A wet haze of mist lay over the river and blotted out the far bank. It was too humid to eat outside, so we had brought in picnic chairs and set them around the trestle table, and we sat with the door and windows open to catch the slightest breeze. But the air was chill and heavy with water; nothing stirred except an unpleasant cloud of midges in the doorway and the rainwater that had collected in the chimney and was dripping down the flue, hissing on the logs in the stove. Ron had managed to light it, but the flames were sallow and weak, and curls of bitter smoke leaked through the glass.

He had brought a tinfoil parcel of leftover baked potatoes. After hours wrapped in their own heat, their skins were wrinkled and soft like warm glove leather and they smelled like moist leather, too, salty and dank. I had fried some onions and heated up a tin of beans, and those smells mingled with the woodsmoke and wet rust smell of the stove and the wormy aroma of rain.

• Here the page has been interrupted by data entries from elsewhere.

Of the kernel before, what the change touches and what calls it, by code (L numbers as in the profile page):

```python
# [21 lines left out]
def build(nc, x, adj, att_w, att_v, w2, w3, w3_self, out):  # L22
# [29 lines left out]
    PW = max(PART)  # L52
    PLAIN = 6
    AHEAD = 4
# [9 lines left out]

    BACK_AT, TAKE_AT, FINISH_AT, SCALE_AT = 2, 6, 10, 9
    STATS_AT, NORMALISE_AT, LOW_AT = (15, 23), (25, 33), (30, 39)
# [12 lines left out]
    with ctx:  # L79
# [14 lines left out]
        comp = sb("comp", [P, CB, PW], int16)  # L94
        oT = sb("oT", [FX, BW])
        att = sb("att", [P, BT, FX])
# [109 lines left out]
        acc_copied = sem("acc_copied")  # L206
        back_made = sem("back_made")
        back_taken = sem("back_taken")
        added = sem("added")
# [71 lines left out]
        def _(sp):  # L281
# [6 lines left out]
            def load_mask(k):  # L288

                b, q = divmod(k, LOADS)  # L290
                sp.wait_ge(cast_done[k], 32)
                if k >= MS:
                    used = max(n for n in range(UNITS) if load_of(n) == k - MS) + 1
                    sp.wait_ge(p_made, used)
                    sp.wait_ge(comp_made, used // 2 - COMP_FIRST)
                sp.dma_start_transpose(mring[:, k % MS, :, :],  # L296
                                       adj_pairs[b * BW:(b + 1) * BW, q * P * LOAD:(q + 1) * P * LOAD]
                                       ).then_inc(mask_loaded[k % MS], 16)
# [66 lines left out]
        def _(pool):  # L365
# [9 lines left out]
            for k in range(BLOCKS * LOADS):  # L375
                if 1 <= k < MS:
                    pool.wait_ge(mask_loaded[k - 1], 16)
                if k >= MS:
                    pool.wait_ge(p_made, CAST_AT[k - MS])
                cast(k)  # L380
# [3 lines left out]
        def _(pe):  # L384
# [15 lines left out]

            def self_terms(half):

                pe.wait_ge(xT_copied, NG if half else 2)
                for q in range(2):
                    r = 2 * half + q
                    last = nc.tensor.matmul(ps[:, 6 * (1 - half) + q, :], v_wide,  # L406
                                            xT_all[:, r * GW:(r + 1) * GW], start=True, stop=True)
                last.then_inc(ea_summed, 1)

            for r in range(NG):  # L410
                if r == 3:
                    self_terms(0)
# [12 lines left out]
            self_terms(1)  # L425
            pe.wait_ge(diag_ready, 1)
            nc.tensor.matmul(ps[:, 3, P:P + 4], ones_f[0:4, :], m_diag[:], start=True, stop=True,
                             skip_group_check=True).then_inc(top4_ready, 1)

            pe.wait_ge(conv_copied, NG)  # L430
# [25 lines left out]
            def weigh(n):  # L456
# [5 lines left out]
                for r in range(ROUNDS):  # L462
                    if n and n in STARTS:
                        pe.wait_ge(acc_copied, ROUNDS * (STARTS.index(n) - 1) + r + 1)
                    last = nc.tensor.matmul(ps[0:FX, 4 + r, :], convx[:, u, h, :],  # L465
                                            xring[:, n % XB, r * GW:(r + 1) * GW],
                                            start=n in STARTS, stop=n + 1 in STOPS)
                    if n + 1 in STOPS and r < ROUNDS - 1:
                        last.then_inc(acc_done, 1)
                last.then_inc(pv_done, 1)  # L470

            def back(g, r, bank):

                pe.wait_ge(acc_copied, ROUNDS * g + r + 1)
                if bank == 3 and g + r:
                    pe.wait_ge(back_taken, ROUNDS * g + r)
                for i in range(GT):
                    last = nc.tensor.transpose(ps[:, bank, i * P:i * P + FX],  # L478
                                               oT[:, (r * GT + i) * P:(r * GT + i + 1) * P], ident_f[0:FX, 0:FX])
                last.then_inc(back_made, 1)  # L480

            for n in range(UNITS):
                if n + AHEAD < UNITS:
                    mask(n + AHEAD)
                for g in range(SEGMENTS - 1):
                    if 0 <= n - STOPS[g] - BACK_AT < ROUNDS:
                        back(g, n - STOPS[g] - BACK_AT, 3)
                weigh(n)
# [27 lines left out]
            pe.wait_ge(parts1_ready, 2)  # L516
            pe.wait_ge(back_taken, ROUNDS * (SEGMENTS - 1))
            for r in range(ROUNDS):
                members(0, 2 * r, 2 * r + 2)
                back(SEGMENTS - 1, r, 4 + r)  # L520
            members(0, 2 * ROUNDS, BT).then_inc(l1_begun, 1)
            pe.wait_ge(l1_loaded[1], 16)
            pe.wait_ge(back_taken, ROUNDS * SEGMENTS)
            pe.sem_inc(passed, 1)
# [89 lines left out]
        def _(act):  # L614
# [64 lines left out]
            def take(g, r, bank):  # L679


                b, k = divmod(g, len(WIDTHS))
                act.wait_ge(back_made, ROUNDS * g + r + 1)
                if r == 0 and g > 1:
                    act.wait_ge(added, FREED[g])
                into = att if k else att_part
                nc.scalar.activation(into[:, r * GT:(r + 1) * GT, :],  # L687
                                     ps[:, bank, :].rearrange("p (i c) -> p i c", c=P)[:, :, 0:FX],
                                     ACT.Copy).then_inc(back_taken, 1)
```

I was irritated by the glances Ron and Silva cast me as we ate.

“I’m starving,” I said, not caring much. I did not mean it apologetically.

“She’s always starving,” Silva said. She was eating less and less. Ron watched me scrape the remains from her plate onto my own. I couldn’t help it if he thought I was greedy and fat. I started on my third potato.

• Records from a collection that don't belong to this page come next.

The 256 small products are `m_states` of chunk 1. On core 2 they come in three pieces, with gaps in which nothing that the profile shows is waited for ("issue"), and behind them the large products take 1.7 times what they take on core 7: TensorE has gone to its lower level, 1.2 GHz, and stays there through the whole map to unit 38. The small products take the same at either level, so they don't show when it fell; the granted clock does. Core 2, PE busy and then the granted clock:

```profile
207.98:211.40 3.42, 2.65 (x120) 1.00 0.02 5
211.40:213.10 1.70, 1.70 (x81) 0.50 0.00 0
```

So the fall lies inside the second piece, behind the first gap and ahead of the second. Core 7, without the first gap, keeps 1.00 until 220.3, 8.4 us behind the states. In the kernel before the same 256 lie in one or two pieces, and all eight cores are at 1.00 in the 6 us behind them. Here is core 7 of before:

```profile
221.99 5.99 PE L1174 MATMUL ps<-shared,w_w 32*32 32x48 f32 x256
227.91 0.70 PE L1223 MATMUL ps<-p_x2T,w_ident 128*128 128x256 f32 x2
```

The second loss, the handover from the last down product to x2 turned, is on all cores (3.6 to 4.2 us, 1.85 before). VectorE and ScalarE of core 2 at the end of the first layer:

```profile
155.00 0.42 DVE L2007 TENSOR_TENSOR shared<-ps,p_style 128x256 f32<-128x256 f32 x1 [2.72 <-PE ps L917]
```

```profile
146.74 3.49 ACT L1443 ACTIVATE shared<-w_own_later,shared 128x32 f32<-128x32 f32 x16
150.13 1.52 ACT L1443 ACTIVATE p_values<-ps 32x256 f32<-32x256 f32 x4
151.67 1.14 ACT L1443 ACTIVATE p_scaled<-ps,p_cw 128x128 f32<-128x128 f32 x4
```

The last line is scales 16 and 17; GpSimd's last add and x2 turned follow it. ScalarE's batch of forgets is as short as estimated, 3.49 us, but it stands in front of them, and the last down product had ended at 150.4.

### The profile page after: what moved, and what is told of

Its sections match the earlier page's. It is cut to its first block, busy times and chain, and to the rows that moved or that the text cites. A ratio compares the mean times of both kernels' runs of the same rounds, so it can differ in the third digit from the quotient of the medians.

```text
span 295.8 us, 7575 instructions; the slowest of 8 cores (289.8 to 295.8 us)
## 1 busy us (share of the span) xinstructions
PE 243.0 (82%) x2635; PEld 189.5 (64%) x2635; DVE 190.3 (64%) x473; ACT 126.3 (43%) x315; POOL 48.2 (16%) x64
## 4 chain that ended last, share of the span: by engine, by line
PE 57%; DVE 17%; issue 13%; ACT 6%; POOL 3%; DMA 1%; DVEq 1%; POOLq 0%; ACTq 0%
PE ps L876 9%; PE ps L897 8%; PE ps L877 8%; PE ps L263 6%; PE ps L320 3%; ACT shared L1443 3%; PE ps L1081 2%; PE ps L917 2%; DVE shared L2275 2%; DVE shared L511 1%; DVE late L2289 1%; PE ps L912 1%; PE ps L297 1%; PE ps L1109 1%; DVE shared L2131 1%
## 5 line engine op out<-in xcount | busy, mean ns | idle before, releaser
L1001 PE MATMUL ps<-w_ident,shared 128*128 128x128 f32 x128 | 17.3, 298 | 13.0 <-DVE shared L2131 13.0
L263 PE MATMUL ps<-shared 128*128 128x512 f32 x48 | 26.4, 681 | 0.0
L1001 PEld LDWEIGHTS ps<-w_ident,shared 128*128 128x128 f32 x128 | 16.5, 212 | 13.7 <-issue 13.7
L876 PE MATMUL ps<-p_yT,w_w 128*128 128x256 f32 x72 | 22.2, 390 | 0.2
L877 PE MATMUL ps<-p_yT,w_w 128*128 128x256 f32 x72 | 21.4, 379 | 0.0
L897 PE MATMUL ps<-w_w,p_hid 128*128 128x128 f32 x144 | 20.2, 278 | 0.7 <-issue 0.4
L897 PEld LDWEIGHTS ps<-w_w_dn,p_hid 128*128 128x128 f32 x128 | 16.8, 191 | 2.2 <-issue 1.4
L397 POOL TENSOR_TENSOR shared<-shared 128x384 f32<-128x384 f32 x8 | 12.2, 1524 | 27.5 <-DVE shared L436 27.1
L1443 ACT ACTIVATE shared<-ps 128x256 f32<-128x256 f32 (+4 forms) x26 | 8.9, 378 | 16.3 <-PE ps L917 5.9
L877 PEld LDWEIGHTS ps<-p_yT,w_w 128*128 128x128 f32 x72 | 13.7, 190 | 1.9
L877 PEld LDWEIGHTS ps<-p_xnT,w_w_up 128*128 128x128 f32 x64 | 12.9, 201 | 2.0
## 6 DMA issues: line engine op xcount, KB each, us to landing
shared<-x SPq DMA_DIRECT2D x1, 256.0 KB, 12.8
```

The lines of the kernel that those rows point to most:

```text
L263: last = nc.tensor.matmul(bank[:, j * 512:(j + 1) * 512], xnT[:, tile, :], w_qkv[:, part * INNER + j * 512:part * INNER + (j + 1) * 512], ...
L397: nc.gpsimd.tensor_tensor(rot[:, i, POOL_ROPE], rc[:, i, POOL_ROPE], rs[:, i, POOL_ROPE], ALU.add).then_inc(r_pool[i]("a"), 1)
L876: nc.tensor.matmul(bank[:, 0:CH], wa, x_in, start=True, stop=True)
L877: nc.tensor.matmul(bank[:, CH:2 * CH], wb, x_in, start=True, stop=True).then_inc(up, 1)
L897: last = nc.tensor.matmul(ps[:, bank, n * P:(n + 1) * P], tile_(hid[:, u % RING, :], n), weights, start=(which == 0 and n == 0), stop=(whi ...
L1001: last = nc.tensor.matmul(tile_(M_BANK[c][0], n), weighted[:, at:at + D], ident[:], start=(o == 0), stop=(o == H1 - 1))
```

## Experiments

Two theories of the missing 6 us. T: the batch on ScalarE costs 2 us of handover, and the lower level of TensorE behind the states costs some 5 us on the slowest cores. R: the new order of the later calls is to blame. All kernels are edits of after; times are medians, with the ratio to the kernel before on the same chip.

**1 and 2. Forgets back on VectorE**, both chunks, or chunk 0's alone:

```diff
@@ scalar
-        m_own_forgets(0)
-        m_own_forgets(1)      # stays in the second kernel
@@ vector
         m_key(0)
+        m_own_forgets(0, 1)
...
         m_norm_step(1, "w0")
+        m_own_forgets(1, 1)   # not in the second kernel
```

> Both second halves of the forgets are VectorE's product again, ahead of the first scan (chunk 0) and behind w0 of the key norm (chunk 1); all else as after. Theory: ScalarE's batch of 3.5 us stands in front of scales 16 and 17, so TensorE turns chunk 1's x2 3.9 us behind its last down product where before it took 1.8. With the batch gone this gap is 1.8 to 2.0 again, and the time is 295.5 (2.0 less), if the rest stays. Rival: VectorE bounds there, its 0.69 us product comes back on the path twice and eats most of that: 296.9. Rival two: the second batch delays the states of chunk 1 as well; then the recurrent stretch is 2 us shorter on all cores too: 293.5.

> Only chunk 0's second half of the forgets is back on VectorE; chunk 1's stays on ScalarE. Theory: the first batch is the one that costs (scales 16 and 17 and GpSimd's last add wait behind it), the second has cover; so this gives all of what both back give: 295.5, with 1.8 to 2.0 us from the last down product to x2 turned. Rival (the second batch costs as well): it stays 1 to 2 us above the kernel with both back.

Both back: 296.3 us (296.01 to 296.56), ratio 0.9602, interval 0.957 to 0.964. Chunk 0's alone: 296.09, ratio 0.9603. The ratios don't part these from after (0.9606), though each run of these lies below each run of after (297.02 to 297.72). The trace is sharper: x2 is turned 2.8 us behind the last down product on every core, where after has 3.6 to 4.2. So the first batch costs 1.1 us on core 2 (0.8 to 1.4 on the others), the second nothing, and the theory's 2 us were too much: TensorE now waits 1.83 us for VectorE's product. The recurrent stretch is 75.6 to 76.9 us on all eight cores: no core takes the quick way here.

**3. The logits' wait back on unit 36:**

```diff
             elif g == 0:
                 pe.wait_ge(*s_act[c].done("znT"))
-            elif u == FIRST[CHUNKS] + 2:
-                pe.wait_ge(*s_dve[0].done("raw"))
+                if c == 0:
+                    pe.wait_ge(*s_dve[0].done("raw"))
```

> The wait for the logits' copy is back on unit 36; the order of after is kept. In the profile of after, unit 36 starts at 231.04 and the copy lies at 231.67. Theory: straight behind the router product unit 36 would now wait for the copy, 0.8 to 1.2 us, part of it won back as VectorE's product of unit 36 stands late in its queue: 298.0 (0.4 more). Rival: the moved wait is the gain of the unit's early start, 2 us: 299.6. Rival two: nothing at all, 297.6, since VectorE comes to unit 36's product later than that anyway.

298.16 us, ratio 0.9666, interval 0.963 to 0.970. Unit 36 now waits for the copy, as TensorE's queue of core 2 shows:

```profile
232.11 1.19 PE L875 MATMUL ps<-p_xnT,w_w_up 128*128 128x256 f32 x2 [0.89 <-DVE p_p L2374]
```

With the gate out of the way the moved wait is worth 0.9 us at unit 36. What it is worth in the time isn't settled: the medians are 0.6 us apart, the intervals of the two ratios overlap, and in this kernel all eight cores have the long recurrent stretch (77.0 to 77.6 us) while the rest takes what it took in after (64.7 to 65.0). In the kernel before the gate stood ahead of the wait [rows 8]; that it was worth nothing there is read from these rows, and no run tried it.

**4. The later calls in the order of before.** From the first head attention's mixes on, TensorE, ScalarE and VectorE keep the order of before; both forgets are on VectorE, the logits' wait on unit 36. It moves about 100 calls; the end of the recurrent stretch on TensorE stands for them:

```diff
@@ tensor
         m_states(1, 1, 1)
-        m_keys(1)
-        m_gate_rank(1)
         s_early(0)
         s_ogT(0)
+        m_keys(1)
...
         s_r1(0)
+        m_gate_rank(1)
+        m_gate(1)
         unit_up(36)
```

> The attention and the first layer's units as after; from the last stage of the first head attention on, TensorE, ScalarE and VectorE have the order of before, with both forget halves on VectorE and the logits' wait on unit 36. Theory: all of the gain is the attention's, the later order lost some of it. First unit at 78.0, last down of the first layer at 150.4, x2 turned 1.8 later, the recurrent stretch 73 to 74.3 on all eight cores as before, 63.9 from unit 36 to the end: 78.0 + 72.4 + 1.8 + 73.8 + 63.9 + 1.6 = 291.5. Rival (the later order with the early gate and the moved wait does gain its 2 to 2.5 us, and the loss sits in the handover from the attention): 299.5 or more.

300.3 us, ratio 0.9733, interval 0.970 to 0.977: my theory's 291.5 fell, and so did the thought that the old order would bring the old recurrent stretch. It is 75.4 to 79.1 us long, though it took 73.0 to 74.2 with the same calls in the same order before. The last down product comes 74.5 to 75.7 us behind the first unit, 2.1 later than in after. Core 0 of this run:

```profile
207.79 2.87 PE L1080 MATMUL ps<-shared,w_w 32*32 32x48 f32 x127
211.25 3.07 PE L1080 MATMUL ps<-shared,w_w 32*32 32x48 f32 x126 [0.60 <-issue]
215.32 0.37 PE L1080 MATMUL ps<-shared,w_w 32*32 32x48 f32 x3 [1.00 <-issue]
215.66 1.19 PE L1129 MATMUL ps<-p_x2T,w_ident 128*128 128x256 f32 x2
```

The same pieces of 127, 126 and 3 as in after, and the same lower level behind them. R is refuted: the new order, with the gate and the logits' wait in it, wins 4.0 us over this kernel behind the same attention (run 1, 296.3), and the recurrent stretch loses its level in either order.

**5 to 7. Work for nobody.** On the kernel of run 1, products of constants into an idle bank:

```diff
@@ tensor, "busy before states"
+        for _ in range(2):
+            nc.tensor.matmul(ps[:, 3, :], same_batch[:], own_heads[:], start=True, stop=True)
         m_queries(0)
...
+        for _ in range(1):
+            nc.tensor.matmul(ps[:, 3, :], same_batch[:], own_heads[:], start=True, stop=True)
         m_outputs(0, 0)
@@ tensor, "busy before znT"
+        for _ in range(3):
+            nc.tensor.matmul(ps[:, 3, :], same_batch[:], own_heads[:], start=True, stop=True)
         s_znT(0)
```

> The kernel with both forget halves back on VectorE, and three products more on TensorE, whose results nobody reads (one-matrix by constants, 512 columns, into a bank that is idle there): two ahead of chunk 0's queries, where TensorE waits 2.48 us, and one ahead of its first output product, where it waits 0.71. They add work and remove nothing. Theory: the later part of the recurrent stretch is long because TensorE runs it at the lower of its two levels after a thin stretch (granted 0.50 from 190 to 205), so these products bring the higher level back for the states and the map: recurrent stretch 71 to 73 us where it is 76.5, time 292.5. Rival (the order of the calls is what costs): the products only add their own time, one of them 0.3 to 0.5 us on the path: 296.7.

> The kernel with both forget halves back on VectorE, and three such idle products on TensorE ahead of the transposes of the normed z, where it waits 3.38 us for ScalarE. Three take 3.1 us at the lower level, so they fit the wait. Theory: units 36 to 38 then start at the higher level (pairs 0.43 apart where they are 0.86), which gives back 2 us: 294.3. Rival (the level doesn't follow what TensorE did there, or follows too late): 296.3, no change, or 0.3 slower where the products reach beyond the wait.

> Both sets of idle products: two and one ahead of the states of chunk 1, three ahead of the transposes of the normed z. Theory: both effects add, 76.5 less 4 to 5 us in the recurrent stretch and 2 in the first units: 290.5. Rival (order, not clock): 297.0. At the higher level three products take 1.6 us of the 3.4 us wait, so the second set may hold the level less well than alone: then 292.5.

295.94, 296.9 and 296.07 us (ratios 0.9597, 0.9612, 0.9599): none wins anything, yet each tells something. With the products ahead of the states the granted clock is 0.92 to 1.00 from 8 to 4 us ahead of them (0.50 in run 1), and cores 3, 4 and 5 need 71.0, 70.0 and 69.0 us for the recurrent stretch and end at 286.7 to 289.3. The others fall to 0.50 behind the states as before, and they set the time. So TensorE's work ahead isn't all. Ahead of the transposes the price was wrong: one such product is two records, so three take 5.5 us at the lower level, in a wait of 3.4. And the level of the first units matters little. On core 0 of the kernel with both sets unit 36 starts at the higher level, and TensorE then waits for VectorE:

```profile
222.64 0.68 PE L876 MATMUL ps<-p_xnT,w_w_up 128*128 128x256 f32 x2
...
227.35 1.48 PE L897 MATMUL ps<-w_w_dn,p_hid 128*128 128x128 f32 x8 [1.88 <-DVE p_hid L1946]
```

“Really, I feel like eating meat,” I said. “I would even eat rabbit. I think there are rabbits in the woods.”

“I don’t think I could shoot a rabbit,” Ron said, “even if I had a gun.”

“Trapping is better,” Silva said firmly.

“But tomorrow’s Thursday,” Ron said brightly. “Buffet day. The meat tends to go, but there’ll be Yorkshire puddings over, and gravy.”

“Can you bring back burgers from the shop or something?” I asked Silva.

“I might get a bit of beef,” Ron said. “Or pork.”

“Sausages. I could eat sausages,” I said.

“You need proper meat,” Silva told me. “There’s a butcher in Netherloch. Maybe I could get there, somehow.” She looked at Ron. “Ron, you know why she wants meat? I will tell you. Your wife, did you have a wife? Did your wife have babies?”

“Silva!” I protested, with my mouth full.

“It’s all right. She… well… no. No babies,” he said. “We didn’t have children.” His face creased, and he pressed a finger and thumb against his closed eyes. After a moment he looked at us and said, “My wife, ex-wife… Kathy. Cleverer than me, she was, younger, career-minded. Made it to regional manager, never wanted children. And proud of it.”

“Proud she didn’t want babies?” Silva said. “Didn’t she love you?”

“Oh, I think she did,” he said. “For a while.”

“But proud she didn’t want babies?” she said again, shaking her head. She didn’t understand it.

“Some people are,” I said. “They just are.”

“I thought there’d be time if she changed her mind. Later on… when we got divorced, I thought, probably just as well. No kids involved, getting hurt.” There were tears in Ron’s eyes now.

“You see, Ron, Annabel is soon having a baby. Annabel is going to be mama.”

“Silva! What are you telling him for?” I said. “Anyway, it’s not soon! Not that soon.”

“Yes, soon! So why he shouldn’t know? A baby, it’s good news.” Silva shrugged. “Anyway, it shows already. Soon you will be very big, then he’ll know.”

Ron was staring at me, and then at Silva, not sure if he was allowed to be pleased.

“A baby?” he said. “A baby, well. Well, then. Does that mean…” He hesitated and turned to me. “Does that mean, as long as… I mean, you might… I mean, will you be staying here?”

“Yes,” I said. “I’ll be staying here.”

I did not know if at that moment I was making the decision or just announcing it.

“And the… the baby’s…”

“The father?” What could I say? “The father. He’s a man who never… He’s like your ex-wife. Never wanted kids and proud of it. It’s over, and he won’t be bothering us. Ever.”

At last Ron’s face showed relief. “Right,” he said, standing up. He was smiling carefully, softly. “Right, so that’s the case. Well, there’s plenty I should be doing.”

He went outside, and soon I heard the regular chop of the ax on a fallen log he’d dragged down from the woods. Silva and I sat on for a little while until she announced she was going off along the shore. She did that more and more, disappearing downriver for long spells, needing privacy. When I asked her once where she went, she replied cagily there was a place she liked to sit. I ate everything that was left on the table, and then I washed up.